The cold was not uncomfortable, Back in Colorado Springs, it was pretty warm, but not comfortable; it was raining. For my part, I still vividly recall having seen mounds of dirty frozen snow piled in front of the outfield fences at an afternoon home game of the PCL Sky Sox in July of, I think it was, 1989. And I remember how scared I was driving south after the game through a blinding hailstorm down I-25 to Las Vegas, New Mexico. Those images coexisted with what I was experiencing Tuesday night in West Oakland.

It was an interesting game but not a well played one.The Sky Sox set the tone in the bottom of the first when centerfielder Brett Robert turned this way and thataway when chasing afterDavis Drewek’s deep fly ball. He never touched the ball, so Drewek was credited with a triple and an RBI when Esai Santos crossed the plate. Because Kamau Neighbors’ relay ended up in the Sox’s dugout, Drewek romped home with the hosts’ second run.

The pitching on both sides was, for the most part, to put it kindly, inelegant. Colorado Springs’ two relievers, Maykol Lopez Esperanza and Danny Fox held Oakland to one hit and a walk over 2-2/3 innings after their starter, Austyn Coleman, had thrown a 112 pitches in his 5-1/3 innings of work that yielded a dozen runs, all earned, on 10 hits, five of which cleared the fence, and a pair of free passes.

The Ballers sent young Dylan Delvecchio, a product of St. Mary’s, to the mound to make his professional debut. He desperately wanted to stay in for the five innings required for a starting pitcher to earn a win. Two solo home runs, a fly out to the left center field wall, and a couple of walks frustrated that desire.
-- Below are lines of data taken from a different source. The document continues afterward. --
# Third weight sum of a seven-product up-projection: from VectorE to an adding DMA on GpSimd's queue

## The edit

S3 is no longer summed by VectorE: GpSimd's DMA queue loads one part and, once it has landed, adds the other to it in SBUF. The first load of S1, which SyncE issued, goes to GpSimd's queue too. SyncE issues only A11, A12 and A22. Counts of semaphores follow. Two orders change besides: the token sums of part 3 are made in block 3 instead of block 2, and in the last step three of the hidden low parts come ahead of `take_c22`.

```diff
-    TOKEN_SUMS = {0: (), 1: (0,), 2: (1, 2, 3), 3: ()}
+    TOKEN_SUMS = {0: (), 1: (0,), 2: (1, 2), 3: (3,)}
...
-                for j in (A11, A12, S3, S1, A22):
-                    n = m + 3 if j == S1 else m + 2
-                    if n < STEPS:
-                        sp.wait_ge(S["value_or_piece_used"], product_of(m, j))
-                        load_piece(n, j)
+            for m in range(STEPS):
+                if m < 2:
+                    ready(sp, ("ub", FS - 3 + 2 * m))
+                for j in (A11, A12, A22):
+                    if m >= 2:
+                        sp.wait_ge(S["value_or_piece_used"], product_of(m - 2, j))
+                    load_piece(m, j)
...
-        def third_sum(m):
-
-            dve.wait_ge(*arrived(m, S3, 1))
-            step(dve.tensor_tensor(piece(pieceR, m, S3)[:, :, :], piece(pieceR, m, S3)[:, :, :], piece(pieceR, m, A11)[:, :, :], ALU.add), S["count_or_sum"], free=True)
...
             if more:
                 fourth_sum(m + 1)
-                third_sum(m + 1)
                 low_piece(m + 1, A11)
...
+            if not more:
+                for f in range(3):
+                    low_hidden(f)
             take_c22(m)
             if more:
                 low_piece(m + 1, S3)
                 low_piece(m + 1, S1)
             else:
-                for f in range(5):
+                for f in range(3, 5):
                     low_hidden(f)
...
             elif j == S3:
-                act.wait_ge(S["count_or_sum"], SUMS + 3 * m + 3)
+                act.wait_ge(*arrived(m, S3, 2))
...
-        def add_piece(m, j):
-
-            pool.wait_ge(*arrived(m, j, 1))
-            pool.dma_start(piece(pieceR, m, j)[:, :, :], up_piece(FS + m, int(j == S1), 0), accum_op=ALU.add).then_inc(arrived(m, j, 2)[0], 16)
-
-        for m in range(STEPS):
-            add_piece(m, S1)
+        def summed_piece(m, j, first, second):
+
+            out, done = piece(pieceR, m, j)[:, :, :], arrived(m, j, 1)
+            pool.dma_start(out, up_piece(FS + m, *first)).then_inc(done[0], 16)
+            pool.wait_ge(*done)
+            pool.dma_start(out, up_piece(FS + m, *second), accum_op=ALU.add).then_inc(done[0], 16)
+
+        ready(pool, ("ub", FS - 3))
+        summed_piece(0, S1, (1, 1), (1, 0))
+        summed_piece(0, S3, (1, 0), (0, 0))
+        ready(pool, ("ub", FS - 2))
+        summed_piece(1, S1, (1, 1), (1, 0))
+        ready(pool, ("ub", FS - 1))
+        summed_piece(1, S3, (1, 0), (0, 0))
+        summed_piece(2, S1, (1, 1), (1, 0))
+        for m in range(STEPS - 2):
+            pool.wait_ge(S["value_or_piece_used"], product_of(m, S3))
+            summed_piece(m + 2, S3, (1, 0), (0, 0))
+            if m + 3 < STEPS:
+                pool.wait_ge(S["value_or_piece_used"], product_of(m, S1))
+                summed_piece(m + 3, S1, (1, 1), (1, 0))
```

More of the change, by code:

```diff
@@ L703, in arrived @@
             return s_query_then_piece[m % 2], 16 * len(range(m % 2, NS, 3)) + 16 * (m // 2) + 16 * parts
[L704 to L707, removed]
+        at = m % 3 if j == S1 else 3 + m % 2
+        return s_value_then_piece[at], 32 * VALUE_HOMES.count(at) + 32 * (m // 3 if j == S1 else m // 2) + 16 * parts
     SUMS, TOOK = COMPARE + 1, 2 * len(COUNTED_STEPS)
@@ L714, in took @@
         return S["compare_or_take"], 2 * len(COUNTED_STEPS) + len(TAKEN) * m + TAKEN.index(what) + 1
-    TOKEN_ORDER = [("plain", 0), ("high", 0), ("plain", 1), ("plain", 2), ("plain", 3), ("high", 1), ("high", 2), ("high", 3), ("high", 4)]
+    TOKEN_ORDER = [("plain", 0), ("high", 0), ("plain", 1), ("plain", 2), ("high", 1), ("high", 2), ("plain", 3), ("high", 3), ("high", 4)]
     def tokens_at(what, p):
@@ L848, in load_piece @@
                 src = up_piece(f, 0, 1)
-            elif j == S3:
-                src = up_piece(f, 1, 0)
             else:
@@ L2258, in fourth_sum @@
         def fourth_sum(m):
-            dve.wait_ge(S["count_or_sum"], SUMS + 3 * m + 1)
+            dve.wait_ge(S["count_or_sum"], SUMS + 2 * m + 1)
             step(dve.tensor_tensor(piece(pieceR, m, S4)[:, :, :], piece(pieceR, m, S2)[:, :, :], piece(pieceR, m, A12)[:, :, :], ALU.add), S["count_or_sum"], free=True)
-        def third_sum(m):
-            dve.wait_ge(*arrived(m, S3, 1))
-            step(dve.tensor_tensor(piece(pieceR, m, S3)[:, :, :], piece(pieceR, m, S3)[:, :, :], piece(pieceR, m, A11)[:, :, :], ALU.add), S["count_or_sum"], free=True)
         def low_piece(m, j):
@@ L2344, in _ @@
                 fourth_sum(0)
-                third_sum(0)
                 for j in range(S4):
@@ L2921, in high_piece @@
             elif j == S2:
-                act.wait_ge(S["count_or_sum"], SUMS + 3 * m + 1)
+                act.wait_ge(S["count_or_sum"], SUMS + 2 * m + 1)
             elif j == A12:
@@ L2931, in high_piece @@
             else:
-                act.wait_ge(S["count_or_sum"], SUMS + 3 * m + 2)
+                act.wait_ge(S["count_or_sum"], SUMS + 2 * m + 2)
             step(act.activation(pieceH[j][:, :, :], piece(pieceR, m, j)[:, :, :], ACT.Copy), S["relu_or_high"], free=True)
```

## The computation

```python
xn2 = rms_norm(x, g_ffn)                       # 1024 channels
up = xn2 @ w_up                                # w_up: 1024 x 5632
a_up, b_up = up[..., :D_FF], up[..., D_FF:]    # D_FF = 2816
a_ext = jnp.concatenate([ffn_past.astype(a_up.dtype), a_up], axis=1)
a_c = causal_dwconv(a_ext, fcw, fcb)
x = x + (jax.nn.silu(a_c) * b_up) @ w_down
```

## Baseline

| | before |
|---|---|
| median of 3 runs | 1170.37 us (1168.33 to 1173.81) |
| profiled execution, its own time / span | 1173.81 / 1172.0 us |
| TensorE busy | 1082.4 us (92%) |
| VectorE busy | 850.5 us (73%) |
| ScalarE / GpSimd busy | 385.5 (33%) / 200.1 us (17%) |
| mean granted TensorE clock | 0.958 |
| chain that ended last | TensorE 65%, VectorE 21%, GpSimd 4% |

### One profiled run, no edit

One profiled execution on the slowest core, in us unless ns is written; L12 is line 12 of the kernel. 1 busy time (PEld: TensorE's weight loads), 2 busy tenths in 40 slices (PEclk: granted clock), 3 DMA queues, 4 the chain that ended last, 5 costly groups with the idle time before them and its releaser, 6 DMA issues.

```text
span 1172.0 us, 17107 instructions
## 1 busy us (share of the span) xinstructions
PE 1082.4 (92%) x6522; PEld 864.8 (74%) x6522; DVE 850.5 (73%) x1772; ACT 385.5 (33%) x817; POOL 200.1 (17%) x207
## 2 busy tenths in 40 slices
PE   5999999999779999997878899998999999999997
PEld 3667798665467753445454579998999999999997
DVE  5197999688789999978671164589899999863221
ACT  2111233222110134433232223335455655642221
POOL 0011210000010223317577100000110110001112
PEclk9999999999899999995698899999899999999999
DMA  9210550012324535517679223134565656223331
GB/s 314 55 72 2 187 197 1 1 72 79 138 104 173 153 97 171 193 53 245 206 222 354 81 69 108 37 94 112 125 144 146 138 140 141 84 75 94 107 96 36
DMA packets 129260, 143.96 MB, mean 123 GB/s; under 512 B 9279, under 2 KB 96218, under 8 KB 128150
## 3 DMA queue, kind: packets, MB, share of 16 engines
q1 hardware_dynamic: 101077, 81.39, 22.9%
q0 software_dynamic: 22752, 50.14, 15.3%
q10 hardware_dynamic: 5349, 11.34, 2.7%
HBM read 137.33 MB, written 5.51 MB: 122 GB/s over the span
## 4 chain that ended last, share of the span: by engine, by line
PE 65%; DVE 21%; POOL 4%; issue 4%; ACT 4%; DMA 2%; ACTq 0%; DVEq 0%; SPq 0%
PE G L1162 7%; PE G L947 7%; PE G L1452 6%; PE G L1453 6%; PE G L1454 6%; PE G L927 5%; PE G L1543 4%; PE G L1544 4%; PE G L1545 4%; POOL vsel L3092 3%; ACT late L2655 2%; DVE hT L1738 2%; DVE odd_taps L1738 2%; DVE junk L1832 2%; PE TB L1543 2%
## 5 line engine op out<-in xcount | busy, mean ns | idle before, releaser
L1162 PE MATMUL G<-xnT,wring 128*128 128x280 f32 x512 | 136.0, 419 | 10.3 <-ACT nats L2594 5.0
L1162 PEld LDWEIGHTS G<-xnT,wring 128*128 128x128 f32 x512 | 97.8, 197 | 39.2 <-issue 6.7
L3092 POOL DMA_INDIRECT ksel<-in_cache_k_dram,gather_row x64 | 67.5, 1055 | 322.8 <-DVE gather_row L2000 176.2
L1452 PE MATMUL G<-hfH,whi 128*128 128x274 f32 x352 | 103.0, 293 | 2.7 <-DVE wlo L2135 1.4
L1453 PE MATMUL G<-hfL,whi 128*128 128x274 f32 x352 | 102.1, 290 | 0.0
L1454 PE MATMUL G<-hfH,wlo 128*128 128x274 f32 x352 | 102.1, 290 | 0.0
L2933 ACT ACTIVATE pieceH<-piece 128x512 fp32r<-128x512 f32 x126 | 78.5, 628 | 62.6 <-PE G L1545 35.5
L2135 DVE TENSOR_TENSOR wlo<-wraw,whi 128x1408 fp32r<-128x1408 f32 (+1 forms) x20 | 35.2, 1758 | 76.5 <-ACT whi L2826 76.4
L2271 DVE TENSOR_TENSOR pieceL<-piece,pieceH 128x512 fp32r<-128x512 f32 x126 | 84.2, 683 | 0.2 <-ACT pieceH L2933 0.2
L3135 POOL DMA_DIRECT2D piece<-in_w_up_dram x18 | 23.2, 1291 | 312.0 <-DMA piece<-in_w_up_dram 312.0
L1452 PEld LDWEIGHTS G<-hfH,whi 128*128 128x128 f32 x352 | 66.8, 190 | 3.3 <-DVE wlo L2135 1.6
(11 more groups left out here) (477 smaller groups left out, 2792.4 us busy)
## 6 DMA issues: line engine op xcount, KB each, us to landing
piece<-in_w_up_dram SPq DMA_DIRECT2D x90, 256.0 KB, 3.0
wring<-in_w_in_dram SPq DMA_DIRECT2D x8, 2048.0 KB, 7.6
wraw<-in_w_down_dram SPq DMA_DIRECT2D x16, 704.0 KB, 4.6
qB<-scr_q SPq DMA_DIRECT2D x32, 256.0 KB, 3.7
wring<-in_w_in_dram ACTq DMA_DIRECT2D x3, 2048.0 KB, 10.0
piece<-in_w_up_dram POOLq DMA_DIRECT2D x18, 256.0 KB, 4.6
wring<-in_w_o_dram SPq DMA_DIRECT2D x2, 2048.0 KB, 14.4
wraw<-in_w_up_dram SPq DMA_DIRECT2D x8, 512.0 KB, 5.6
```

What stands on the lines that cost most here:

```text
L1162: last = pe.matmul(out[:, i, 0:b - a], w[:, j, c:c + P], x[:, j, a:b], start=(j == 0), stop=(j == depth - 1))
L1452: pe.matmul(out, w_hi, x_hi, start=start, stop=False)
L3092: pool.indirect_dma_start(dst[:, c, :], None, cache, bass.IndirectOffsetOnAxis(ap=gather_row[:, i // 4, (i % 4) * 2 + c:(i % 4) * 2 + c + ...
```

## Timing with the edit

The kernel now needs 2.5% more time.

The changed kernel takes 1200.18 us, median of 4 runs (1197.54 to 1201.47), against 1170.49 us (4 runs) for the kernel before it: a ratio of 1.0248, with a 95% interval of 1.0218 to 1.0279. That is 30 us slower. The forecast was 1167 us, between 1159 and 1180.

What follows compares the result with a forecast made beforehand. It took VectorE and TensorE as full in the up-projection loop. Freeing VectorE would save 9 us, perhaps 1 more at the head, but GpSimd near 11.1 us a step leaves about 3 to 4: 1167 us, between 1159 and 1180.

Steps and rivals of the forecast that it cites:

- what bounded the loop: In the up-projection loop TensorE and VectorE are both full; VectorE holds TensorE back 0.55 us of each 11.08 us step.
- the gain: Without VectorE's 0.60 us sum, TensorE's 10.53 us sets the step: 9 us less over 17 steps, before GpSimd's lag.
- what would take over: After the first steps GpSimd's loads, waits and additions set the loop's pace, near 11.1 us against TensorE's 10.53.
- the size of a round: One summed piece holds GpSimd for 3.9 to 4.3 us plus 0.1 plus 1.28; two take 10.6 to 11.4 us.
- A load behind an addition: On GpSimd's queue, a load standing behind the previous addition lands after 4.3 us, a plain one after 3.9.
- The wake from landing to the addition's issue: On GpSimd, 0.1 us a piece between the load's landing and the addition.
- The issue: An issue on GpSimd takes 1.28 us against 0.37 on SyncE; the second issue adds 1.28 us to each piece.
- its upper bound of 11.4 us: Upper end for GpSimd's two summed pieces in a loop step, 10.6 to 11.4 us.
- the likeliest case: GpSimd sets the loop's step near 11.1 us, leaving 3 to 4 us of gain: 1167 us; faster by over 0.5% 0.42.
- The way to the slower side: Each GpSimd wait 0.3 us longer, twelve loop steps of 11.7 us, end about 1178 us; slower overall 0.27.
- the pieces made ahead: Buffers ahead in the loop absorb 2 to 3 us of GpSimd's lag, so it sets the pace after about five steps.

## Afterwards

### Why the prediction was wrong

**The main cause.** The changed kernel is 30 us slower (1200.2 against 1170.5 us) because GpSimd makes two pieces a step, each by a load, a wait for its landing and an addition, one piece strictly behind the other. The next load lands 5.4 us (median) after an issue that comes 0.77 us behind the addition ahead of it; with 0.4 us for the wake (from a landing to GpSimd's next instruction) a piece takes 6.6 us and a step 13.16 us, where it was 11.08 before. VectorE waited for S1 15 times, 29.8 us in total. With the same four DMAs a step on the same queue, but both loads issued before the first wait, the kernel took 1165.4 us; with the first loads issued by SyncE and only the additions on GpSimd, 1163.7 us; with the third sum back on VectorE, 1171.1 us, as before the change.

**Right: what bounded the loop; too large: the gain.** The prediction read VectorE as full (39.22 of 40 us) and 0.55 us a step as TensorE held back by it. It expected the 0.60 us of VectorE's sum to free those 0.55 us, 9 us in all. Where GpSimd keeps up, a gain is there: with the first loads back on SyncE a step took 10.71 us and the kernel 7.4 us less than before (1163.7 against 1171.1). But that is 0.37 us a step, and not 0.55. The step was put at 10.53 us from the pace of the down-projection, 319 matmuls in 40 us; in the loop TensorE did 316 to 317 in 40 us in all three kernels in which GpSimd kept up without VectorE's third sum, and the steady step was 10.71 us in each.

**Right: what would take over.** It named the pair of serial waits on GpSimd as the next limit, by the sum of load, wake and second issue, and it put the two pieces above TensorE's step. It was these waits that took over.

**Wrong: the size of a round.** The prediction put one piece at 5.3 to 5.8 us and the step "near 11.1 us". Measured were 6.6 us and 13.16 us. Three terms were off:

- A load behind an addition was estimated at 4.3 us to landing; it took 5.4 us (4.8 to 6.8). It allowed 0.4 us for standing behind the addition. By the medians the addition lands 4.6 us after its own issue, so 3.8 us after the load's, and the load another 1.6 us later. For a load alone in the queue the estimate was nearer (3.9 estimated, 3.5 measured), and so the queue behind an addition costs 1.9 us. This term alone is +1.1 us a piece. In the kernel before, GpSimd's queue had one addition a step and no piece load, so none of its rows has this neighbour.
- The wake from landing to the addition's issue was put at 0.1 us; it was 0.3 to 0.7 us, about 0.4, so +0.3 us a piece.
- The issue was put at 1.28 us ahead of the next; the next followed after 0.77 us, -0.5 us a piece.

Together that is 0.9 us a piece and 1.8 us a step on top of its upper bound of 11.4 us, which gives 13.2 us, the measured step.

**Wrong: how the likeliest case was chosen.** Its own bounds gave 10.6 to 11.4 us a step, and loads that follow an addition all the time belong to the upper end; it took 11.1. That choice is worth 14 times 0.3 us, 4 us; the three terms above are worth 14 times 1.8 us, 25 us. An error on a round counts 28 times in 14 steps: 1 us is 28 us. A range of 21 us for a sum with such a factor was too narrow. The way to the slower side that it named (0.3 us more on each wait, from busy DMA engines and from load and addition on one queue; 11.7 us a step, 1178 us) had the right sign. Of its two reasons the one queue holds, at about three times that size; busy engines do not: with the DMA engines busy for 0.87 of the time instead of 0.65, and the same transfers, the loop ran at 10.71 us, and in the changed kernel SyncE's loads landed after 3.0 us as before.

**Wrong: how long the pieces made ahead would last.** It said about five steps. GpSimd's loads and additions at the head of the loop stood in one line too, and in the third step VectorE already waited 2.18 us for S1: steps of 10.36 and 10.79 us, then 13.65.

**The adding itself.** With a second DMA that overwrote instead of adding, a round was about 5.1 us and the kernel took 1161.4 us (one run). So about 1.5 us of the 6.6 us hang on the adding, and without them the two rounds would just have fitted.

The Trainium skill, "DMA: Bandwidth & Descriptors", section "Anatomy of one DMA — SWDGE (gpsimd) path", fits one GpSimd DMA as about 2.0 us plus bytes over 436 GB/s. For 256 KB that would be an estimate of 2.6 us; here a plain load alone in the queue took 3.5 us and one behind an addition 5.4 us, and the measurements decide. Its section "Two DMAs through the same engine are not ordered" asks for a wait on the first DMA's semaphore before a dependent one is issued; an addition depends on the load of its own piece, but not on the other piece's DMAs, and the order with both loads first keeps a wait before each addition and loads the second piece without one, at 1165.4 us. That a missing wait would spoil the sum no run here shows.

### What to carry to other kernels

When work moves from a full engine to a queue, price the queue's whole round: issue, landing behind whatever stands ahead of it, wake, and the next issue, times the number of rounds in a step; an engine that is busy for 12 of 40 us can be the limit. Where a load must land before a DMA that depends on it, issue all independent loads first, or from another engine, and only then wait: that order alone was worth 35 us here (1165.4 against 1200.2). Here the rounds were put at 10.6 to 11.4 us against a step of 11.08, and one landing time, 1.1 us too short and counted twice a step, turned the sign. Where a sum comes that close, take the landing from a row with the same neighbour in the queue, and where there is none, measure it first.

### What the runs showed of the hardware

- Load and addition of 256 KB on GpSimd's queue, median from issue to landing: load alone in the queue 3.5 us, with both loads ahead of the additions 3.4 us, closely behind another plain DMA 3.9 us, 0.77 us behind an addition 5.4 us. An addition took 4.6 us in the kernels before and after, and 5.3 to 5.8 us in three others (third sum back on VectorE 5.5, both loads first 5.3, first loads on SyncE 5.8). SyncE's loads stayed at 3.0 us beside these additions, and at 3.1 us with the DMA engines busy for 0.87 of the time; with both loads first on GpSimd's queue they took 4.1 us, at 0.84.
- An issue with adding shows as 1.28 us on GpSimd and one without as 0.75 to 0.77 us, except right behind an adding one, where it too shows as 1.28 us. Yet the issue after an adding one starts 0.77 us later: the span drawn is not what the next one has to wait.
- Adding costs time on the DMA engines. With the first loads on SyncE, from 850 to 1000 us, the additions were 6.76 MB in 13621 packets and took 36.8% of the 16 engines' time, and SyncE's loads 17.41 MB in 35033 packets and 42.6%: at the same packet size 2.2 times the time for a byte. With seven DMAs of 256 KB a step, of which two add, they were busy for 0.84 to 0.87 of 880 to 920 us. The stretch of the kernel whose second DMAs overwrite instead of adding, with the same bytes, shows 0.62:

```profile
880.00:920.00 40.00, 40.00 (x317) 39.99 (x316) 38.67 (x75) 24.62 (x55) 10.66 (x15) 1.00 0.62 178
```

Delvecchio showed promise but clearly needs more experience before he can stop being a hope and become an asset. Dylan Matsuoka got the win, improving his balance sheet to 4-1 in spite of having surrendered a run, earned, two hits, one of them on Zane Denton’s second round tripper of the night, three walks, and a wild pitch.

This, after pitching to but nine batters. It took the struggling righty 34 pitches to get through his 1-1/3 cameo appearance. Conner Richardson didn’t fare any better. Chewy gave up one more hit and got one more out than his predecessor before yielding to Caleb Franzen, who was the one bright spot in the B’s mound corps as he put down the four batters he faced and set the crowd of 2,298 home happy.

Christian Almanza led the Ballers’ attack, going three for three. All of his hits went yard, and accounted for half of Oakland’s talleys. Three other B’s had multi hit nights. Tremayne Cobb, Drewek, and Danny Harris each had two. Drewek hit, in addition to the aforementioned gift three bagger, a four bagger of his own, and Santos also went yard.

The second of this six game series is scheduled to start at 6:35 Wednesday evening. It’ll be another Ballers’ Winning Wednesday with giveaway posters from Cape and Cowl Comics and AC Transit and a raffle for a hand built e-Bike from the Electric Bike Company. The first 500 customers will get a free lift ticket from Dodge Ridge and Bear Valley.